_Exercise brief_
In the entries below, which lines run from the one containing "10. Rest reduction: DVE" to the one containing "not rewritten between."? Copy exactly those lines, ends included, and no others.

════════════════

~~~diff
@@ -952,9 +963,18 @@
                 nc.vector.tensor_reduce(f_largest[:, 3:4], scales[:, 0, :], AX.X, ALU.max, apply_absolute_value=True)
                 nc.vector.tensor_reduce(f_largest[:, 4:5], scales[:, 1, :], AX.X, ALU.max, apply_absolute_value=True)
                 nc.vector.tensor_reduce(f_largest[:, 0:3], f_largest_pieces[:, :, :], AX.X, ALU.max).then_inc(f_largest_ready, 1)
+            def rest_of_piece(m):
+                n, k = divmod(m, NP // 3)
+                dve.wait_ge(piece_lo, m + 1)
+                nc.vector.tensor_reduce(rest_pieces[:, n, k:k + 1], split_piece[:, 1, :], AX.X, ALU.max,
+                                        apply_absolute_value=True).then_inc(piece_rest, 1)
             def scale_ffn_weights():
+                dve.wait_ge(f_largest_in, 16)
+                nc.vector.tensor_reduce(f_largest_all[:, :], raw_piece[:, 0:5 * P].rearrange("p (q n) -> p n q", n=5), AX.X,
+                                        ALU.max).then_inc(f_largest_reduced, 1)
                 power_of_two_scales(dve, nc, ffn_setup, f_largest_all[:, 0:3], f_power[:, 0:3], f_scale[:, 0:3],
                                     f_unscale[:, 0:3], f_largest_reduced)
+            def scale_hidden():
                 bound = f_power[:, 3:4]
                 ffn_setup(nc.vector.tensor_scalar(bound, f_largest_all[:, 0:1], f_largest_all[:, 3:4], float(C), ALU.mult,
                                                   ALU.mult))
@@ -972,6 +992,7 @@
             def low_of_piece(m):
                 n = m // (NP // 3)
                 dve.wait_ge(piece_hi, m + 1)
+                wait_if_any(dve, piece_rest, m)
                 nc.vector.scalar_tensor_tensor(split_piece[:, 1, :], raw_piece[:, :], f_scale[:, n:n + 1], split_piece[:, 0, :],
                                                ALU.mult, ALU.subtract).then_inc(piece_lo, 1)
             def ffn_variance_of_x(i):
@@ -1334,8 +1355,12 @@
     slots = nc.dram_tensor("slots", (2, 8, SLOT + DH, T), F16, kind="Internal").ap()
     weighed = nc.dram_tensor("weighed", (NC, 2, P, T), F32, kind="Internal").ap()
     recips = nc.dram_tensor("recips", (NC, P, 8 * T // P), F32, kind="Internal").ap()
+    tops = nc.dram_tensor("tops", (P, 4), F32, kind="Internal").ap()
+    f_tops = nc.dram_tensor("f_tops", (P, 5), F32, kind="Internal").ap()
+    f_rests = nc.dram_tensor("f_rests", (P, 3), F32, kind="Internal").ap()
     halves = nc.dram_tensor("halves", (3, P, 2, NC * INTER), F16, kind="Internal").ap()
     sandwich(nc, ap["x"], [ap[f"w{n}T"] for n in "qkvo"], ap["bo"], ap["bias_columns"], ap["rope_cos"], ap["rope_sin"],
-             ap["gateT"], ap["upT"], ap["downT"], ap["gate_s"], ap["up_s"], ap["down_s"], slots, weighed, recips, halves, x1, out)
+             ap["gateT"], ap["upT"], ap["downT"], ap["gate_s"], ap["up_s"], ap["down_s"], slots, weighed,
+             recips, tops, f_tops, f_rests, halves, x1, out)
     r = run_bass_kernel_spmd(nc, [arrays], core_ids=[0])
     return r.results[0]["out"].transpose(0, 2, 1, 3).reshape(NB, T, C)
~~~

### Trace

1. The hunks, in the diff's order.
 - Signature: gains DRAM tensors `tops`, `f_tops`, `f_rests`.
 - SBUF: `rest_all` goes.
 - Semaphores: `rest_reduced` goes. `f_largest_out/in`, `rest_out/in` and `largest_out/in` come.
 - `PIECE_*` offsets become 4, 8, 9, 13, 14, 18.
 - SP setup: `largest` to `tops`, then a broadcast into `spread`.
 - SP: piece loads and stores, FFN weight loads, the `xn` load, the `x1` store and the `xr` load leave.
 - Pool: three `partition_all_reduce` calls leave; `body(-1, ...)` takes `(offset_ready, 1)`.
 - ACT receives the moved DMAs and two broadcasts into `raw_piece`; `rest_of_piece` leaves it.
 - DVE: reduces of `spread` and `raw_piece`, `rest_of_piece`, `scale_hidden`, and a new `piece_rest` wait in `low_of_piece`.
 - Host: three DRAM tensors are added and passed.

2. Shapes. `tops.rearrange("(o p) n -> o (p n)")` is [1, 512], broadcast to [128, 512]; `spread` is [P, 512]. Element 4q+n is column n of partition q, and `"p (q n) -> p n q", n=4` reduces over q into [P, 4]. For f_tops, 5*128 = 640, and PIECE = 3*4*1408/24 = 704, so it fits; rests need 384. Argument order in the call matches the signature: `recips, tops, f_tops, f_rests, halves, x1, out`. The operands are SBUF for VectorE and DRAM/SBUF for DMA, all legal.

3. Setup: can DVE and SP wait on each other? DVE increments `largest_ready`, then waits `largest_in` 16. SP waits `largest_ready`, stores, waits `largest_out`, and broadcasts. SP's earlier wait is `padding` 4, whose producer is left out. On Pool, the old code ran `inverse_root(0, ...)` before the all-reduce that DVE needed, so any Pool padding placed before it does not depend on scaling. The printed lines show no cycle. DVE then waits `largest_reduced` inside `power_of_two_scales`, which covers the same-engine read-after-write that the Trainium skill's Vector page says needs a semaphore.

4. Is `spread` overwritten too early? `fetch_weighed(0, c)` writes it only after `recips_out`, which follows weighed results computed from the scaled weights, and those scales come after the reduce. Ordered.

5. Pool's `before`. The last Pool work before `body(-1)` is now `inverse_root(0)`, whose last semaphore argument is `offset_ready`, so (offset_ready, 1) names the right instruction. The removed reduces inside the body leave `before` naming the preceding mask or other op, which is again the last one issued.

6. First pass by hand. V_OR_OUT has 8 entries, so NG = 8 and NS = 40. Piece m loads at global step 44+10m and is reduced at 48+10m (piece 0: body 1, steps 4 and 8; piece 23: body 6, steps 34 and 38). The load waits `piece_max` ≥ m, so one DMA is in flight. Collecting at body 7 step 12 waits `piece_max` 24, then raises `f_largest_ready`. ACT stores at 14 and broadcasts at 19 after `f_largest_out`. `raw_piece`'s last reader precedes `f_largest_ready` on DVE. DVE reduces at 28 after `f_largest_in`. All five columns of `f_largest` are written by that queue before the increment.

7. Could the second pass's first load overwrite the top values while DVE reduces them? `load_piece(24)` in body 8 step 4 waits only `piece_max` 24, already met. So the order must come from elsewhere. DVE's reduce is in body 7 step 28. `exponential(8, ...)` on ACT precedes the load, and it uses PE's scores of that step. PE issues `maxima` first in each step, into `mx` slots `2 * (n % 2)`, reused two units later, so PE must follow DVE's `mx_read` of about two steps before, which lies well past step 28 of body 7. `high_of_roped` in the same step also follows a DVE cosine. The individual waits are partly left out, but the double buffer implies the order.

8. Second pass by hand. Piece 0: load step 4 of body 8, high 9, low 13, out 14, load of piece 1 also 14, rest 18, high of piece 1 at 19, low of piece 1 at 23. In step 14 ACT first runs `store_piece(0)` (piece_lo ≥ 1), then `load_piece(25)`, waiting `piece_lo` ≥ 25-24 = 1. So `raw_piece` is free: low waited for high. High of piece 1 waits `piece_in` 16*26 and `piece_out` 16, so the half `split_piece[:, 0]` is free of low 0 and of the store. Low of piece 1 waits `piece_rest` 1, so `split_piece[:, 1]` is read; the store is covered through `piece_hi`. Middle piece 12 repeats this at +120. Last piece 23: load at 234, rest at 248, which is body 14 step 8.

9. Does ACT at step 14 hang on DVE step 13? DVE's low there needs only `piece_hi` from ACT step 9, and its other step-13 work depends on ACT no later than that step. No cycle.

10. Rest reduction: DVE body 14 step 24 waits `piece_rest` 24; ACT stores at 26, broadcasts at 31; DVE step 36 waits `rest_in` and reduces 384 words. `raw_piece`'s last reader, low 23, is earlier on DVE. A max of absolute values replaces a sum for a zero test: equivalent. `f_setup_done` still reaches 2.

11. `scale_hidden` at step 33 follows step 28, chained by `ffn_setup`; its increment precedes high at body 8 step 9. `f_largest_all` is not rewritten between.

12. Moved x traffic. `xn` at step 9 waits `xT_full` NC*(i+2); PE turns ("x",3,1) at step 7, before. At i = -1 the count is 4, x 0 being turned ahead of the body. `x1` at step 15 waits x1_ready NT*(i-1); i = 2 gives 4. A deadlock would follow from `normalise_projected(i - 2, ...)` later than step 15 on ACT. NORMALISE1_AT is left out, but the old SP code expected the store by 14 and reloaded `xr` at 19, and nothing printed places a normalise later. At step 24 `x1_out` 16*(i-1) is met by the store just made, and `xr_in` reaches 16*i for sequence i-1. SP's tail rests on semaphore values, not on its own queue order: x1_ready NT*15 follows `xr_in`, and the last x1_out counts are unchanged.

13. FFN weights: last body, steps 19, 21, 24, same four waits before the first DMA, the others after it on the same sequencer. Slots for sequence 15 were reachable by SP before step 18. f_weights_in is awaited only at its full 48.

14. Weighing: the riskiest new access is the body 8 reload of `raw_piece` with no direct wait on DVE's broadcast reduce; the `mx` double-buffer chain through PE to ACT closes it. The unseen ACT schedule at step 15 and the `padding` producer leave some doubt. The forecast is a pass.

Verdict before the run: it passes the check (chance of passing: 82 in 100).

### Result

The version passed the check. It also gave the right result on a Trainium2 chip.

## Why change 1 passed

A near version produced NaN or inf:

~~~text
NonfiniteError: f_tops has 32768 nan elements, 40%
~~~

════════════════

_Completed task_
10. Rest reduction: DVE body 14 step 24 waits `piece_rest` 24; ACT stores at 26, broadcasts at 31; DVE step 36 waits `rest_in` and reduces 384 words. `raw_piece`'s last reader, low 23, is earlier on DVE. A max of absolute values replaces a sum for a zero test: equivalent. `f_setup_done` still reaches 2.

11. `scale_hidden` at step 33 follows step 28, chained by `ffn_setup`; its increment precedes high at body 8 step 9. `f_largest_all` is not rewritten between.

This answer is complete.